China's economy expanded at a blistering pace in the third quarter, the government said yesterday, even as it declared that the immediate overheating risk had receded thanks to a series of control measures.
The world's fourth-largest economy grew by 11.5 percent in the third quarter and the first nine months of the year, compared with the same periods a year earlier, the National Bureau of Statistics said.
"We have prevented the economy shifting from speedy growth to overheating," bureau spokesman Li Xiaochao (李曉超) told a briefing. "Bottleneck problems have been eased."
As evidence of a slight slowdown, Li said that economic growth in the second quarter had been 11.9 percent, while inflation last month was 6.2 percent, down from 6.5 percent in August.

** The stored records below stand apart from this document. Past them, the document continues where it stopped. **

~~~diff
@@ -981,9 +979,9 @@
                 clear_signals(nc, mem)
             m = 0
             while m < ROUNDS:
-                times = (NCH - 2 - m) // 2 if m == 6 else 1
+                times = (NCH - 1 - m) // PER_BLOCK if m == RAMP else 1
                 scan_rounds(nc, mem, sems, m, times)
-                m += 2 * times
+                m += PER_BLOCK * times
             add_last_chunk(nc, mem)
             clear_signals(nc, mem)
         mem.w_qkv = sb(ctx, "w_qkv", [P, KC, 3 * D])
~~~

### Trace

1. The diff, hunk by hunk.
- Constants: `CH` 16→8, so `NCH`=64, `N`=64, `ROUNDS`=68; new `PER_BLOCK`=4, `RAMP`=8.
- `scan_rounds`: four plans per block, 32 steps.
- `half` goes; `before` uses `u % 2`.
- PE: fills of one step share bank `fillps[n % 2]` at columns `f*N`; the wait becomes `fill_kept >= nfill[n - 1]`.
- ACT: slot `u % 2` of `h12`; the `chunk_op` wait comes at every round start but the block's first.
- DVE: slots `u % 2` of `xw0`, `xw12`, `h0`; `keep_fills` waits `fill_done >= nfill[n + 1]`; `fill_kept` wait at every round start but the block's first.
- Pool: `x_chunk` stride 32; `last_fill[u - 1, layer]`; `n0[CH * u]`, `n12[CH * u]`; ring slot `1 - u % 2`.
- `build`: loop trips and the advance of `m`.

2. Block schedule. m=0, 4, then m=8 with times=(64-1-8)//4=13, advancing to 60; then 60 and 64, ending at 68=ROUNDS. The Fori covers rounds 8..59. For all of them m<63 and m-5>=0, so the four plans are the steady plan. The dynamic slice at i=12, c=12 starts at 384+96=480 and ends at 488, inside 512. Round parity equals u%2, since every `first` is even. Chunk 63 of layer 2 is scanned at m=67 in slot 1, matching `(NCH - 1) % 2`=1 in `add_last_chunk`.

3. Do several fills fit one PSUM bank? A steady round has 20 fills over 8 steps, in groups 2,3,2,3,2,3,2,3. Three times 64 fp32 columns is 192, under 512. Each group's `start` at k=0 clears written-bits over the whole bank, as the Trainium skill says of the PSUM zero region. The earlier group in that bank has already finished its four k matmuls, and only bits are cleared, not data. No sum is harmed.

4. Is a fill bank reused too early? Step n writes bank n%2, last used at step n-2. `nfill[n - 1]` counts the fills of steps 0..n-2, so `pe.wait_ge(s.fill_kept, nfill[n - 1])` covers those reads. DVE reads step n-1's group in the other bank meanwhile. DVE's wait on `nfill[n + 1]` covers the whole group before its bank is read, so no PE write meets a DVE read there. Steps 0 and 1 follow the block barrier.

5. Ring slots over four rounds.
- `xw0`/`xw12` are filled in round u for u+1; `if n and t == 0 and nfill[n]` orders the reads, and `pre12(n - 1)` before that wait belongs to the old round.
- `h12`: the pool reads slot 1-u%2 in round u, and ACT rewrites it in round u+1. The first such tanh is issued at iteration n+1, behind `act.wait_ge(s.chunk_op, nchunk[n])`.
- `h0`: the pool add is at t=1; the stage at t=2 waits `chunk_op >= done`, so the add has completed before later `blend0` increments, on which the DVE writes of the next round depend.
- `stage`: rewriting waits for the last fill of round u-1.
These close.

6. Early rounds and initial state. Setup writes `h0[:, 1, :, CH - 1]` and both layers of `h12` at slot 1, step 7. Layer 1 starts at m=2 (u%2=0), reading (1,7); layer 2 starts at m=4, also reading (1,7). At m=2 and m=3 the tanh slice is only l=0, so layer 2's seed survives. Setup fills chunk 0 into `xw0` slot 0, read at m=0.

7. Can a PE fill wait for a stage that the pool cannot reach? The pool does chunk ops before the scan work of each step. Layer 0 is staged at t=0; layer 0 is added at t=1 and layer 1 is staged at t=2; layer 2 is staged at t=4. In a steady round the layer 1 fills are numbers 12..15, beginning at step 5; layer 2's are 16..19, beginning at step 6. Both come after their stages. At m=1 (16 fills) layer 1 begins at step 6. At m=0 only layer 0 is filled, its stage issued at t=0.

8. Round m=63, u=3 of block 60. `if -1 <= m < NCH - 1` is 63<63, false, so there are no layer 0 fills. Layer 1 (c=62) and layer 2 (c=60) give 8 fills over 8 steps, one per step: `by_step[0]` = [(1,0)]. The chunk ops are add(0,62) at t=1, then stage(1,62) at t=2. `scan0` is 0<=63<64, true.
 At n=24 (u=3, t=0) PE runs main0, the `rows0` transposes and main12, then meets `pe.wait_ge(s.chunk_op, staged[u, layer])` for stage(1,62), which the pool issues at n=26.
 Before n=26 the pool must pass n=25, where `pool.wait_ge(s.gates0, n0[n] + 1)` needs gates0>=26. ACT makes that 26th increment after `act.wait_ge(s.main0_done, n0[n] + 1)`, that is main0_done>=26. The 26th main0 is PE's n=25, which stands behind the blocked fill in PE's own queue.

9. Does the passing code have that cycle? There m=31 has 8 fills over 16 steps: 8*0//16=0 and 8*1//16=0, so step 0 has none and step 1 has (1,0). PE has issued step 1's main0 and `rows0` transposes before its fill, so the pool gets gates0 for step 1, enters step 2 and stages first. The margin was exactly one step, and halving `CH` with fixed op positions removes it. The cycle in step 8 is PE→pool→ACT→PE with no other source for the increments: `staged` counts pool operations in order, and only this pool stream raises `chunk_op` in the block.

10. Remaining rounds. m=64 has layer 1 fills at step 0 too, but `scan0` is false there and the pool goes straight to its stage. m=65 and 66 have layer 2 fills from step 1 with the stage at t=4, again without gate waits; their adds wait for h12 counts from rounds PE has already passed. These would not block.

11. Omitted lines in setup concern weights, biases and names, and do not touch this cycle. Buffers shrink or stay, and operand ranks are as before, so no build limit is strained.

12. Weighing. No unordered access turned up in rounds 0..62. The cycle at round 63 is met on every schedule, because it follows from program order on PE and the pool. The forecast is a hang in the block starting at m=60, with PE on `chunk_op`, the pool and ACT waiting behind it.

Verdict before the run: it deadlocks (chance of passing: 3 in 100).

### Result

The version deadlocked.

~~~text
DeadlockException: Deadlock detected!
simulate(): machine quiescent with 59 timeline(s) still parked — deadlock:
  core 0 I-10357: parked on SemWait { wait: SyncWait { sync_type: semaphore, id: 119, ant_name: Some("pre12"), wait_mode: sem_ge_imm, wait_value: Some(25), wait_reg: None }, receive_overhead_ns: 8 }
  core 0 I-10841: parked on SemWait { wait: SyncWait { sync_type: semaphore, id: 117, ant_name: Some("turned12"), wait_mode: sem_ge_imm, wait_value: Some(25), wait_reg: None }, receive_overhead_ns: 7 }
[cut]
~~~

However, concerns lingered about possible policy responses to the growth data, with Shanghai stock prices closing the day 4.8 percent lower as investors worried about monetary tightening.
"Despite the modest moderation in activity growth and inflation, they remain above the comfort zone for policymakers," Goldman Sachs economist Hong Liang (梁紅) said in a research note. "We expect the central bank to continue to depend on credit rationing as its main policy tool."
Investment spending remained the major driver of economic growth, accounting for more than 40 percent of the increase in GDP in the first nine months, Li said.
The bureau confirmed that fixed-asset investments expanded 25.7 percent in the first nine months of the year from the same period last year.